Dixit also chastised the San Francisco-based company for failing comply with the Indian government orders, clogging the court with “hundreds of pages” of documents, arguing its case “for days” in court, and “keeping at bay worthier causes of native litigants.” He ordered Twitter to pay 5 million rupees, or roughly $60,000, as punishment.

Twitter did not immediately respond to a request for comment. Rajeev Chandrasekhar, the junior information technology minister from Modi’s Bharatiya Janata Party (BJP), applauded the decision in a tweet.

The nonprofit Internet Freedom Foundation in New Delhi said the outcome of the case would deny Twitter users any recourse to challenging government censorship in India. Allowing authorities to take down entire accounts “imposes prior restraint on speech, and creates a chilling effect, causing users to fear posting anything due to the risk of losing account access,” the group said.

Twitter’s dispute with the Indian government began in 2021, when authorities ordered the takedown of thousands of tweets sent from groups supporting farmers who protested Modi’s effort to overhaul agricultural markets and cut subsidies.

Authorities alleged that the farmers — many of whom were Sikhs — were supported by a separatist movement seeking an independent Sikh state called Khalistan and, following a Jan. 26, 2021 protest in New Delhi that spiraled into violence, ordered the takedown of more than a thousand accounts.

After Twitter resisted some of the removal orders, its dispute with the government intensified. In February 2021, officials in the Modi government threatened legal action against Twitter employees in India. That May, an anti-terrorism police unit appeared at Twitter’s New Delhi offices shortly after it applied the “manipulated media” content warning on tweets posted by senior leaders in Modi’s Bharatiya Janata Party. (Indian disinformation groups had warned at the time that BJP officials, including a spokesman and the health minister, were sharing a fake document about the government’s pandemic response.)

Last month, Jack Dorsey, Twitter’s chief executive between 2015 and 2021, recalled during an interview on the “Breaking Points” podcast that the company came under intense pressure and received threats from government officials during the farmer protests.

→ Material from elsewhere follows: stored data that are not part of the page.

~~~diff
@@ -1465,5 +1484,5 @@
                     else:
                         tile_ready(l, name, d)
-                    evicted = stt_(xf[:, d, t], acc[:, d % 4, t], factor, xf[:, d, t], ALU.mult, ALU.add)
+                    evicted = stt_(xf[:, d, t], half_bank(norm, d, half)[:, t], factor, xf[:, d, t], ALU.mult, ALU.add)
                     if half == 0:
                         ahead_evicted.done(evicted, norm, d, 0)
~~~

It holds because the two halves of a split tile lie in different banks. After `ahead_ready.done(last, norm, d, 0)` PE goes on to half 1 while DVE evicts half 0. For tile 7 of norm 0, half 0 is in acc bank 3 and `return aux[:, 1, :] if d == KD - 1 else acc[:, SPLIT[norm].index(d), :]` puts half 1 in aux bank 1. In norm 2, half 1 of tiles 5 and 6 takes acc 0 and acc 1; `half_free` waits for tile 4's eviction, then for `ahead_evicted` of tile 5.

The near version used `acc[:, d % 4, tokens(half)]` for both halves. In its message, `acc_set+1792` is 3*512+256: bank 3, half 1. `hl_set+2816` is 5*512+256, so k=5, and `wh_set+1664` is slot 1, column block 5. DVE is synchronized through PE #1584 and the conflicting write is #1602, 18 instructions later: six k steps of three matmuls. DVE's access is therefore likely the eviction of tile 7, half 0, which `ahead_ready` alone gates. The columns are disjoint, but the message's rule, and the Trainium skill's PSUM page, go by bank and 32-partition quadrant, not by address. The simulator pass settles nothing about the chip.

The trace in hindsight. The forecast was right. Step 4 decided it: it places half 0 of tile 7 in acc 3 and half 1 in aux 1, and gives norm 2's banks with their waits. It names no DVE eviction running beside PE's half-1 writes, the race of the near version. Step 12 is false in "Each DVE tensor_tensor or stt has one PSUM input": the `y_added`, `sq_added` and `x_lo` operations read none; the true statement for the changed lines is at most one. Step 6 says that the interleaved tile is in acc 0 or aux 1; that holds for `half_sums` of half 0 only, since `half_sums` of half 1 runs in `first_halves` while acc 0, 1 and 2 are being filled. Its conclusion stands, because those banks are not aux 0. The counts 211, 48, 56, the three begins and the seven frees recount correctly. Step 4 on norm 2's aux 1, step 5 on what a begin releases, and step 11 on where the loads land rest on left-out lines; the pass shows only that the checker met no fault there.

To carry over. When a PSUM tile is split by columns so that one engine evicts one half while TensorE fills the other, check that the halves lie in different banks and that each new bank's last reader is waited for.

“It manifested in ways such as, ‘We will shut Twitter down in India,’ which is a very large market for us. ‘We will raid the homes of your employees,’ which they did,” Dorsey said. “And this is India, a democratic country.”

Chandrasekhar, the BJP technology official and a longtime critic of Dorsey, responded on Twitter and accused the Silicon Valley executive of spreading an “outright lie.”

“Dorseys Twitter regime had a problem accepting the sovereignty of Indian law,” Chandrasekhar wrote. “… To set the record straight, no one was raided or sent to jail. Our focus was only on ensuring the compliance of Indian laws.”

Amanpreet Warraich, a 42-year-old former IT professional, said she started the Twitter account Tractor 2 Twitter with four Punjabi friends in late 2020 to support the farmers movement and counter what she called “organized propaganda” by armies of pro-government supporters. The account often sought to dispel allegations that the protesting farmers were disloyal to India.

The account gained 25,000 followers within a few weeks and its volunteers, mostly members of the Punjabi diaspora scattered around the world, tried to directly reach out to foreign politicians and international celebrities, Warraich said.

The social media campaign proved effective. In February 2021, overseas celebrities including the pop singer Rihanna and NBA basketball player Kyle Kuzma voiced support for the farmer movement, prompting Indian officials to hit back at what they called foreign propaganda.

Tractor 2 Twitter was briefly suspended in January 2021 and permanently blocked in June 2022. Warraich said she had not been hopeful that Twitter would win in court and said moving forward, dissidents will need to tread carefully.

“The current ruling against Twitter will make [the] job of activists who use social media to express themselves lot more difficult,” she said. “Now we have to think twice before writing anything.”

Masih reported from Seoul. Shams Irfan and Anant Gupta contributed to this report.